Estamos nos preparando para uma campanha que vai ser muito difícil. Vivemos um momento em que a democracia no Brasil foi muito maltratada, temos um governo que não só flerta com o autoritarismo, mas instrumentaliza o assédio e a democracia. Esses comitês serão uma forma do PT começar a reforçar seu movimento de enraizamento territorial setorial, organizar a população, organizar os setores e fazer com que a gente tenha uma porosidade cada vez maior com o povo brasileiro. Isso vai ser fundamental para que a gente faça de 2022 o ano da recondução de Lula e da retomada da democracia, do desenvolvimento, dos direitos, da cultura e das políticas culturais. Os comitês serão instrumentos fundamentais para isso. Queremos construir 5.000 comitês até maio. Lançar o primeiro comitê de cultura na Mangueira, na comunidade, no lugar de resistência, no lugar fundamental para o samba brasileiro, num espaço tão simbólico daquilo que almejamos priorizar, é muito simbólico.

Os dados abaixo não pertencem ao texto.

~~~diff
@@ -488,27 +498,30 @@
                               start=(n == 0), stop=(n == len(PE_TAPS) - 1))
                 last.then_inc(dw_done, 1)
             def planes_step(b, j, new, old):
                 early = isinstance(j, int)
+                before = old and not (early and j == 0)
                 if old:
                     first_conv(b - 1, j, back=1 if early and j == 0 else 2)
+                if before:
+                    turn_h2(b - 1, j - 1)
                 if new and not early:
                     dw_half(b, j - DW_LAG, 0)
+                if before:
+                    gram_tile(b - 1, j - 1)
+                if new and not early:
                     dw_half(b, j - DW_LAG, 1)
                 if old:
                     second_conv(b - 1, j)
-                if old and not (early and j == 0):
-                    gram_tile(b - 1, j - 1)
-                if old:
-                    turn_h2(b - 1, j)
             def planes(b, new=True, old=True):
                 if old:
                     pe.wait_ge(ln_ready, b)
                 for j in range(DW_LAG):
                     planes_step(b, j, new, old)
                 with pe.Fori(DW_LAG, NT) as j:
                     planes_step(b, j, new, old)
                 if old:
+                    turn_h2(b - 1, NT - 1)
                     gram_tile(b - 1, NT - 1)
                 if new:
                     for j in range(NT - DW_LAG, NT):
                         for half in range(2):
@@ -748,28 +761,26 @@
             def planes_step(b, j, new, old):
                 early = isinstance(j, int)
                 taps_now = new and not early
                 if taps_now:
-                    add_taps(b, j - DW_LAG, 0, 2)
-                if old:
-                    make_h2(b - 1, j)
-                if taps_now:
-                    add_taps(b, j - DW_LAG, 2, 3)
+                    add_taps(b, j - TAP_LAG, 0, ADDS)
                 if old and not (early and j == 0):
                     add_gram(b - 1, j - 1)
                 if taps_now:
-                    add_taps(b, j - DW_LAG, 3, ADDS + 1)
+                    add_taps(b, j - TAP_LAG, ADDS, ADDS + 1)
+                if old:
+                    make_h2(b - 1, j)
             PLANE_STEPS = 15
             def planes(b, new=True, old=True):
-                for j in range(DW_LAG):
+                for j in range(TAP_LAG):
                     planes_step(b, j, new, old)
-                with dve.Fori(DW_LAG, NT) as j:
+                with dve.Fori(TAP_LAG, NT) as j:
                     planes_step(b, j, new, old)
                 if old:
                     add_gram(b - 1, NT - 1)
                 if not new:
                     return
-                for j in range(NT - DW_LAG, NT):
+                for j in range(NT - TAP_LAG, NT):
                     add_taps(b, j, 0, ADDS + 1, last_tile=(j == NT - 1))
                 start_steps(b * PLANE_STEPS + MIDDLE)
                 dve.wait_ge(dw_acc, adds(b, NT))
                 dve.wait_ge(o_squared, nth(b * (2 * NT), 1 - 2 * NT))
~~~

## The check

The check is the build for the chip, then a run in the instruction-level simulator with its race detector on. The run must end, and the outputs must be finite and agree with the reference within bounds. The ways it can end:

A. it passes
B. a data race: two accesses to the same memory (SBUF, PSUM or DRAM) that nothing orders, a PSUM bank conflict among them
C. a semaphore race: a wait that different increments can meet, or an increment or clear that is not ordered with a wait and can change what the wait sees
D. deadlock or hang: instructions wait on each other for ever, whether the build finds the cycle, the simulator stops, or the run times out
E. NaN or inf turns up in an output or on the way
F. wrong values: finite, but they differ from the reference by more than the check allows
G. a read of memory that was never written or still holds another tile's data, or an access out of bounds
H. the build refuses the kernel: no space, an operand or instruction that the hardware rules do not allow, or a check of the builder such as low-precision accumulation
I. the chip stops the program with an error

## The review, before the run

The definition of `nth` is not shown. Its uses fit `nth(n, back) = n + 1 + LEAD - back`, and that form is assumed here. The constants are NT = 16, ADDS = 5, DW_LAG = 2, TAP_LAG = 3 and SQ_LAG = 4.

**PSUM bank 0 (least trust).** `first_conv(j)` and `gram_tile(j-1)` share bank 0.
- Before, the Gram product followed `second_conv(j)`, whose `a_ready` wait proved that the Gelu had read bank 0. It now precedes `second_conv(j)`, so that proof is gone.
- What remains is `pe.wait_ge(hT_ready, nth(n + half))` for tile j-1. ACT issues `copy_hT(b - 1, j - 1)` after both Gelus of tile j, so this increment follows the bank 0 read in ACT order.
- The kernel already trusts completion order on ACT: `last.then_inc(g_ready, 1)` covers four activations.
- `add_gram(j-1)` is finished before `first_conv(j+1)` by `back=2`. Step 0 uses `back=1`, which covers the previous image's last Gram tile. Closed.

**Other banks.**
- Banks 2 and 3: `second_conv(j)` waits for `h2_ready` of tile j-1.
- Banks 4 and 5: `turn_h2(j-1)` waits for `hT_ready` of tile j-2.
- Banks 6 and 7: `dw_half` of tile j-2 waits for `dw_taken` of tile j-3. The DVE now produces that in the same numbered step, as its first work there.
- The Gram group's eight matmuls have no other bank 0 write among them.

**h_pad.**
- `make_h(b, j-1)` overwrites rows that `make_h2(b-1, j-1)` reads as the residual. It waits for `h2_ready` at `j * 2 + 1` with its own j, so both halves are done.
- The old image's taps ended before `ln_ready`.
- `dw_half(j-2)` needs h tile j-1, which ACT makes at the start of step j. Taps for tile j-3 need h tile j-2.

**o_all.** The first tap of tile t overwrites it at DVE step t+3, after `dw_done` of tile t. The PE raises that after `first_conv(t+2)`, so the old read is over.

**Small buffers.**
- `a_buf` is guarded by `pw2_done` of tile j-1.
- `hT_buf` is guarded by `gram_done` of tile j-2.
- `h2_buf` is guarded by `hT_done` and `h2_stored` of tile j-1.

Nós queremos construir uma relação muito orgânica nas comunidades, nos núcleos e nos espaços de militância mais diversos. Espero que consigamos construir com essa iniciativa uma sociedade mais mobilizada para as causas que defendemos. Então acho que esse é um movimento elementar, central, que a gente está construindo.

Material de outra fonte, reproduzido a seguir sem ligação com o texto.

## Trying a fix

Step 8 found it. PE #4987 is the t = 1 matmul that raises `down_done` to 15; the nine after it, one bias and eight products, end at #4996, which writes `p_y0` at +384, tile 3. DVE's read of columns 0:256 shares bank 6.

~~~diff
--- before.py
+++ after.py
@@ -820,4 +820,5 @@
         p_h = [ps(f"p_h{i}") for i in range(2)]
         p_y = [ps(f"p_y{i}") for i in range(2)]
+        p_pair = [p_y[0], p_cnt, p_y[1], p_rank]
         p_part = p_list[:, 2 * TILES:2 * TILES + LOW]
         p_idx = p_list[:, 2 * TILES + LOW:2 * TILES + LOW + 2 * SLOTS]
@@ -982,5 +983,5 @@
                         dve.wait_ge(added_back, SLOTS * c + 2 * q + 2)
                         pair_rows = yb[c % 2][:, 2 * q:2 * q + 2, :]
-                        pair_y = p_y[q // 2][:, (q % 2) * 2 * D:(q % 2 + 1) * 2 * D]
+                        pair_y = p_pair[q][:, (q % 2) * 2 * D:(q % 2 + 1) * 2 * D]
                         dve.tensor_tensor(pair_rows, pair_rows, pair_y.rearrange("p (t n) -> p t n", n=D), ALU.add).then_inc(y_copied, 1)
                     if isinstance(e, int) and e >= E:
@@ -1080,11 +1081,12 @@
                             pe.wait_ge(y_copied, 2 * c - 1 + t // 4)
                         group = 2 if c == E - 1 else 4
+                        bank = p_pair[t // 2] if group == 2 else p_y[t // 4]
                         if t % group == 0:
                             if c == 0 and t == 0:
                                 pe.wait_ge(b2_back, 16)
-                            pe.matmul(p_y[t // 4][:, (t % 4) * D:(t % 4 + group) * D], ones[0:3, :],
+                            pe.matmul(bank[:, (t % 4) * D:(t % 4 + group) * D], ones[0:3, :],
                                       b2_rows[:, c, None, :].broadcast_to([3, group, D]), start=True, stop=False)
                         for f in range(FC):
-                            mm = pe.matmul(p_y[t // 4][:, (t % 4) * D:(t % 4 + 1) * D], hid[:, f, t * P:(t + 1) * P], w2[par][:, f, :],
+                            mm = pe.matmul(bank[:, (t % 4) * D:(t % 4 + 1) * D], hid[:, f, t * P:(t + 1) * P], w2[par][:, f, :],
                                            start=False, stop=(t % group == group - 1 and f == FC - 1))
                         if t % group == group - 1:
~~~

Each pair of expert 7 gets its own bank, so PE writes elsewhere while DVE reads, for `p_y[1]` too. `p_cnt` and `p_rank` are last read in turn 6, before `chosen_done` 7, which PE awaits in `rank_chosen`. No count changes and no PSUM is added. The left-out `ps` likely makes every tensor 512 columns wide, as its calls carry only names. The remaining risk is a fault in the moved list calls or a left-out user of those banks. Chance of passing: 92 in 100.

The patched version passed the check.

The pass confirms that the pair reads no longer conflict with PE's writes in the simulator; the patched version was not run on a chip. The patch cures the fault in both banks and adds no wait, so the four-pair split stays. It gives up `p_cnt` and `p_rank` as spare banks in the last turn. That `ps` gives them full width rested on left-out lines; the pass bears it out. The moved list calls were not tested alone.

  • Falando um pouco sobre uma possível eleição do presidente Lula, o que você pensa ser importante para reconstruirmos as políticas públicas de cultura abandonadas pelo governo Bolsonaro?

Bom, o nível de perseguição ao setor cultural que vivemos nesse momento é inaudito. Assim, mesmo em períodos em que estávamos em regimes autoritários, não havia um ataque tão frontal às instituições culturais e um tratamento tão bestial da cultura e de seus fazedores como no governo Bolsonaro. Tanto é que uma de suas primeiras medidas como presidente foi extinguir o ministério da cultura e o rebaixar a uma secretaria que, na verdade, tem a função de desmontar as políticas culturais e asfixiar as possibilidades de produção de cultura no país. O presidente Lula já assumiu o compromisso de recriar o Ministério da Cultura e de reforçar a constituição de um novo ciclo de políticas culturais. Temos falado muito que a cultura não é parte do problema, ao contrário, ela é parte da solução dos problemas dos brasileiros. Quando falamos de um momento de crise, como a que estamos vivendo agora, a cultura tem a capacidade para atrair investimento e dar um retorno fundamental em termos de retomada da renda, do emprego, das possibilidades de reencontro das pessoas com um ambiente social mais saudável. A gente sabe que a cultura tem impactos muito relevantes, vimos agora com a pandemia, quantos trabalhadores e trabalhadoras foram afetados pelo desmantelamento de apresentações, espetáculos e exposições. Nós queremos a retomada de uma estrutura de ministério para fazer uma política cultural forte, com muita participação dos fazedores de cultura. Esse é o jeito que a gente tem de governar e de fazer política. É fundamental pensar num horizonte de futuro para o país da gente, pensar no projeto de desenvolvimento, até por que quando falamos em desenvolvimento, temos que falar do horizonte da criatividade, do futuro que isso impõe. Estamos na fronteira daquilo que os economistas chamam de 4° Revolução Industrial, a economia da cultura pode gerar milhões de oportunidades para os jovens brasileiros talentosos e criativos que, nesse momento, estão sendo desperdiçados por falta de apoio e cuidado do governo Bolsonaro. Não temos como falar de soberania nacional sem levar em conta nossas identidades e as mais diversas expressões culturais que nos atravessam. É isso que o presidente Lula tem falado em cada entrevista e que anima o nosso horizonte.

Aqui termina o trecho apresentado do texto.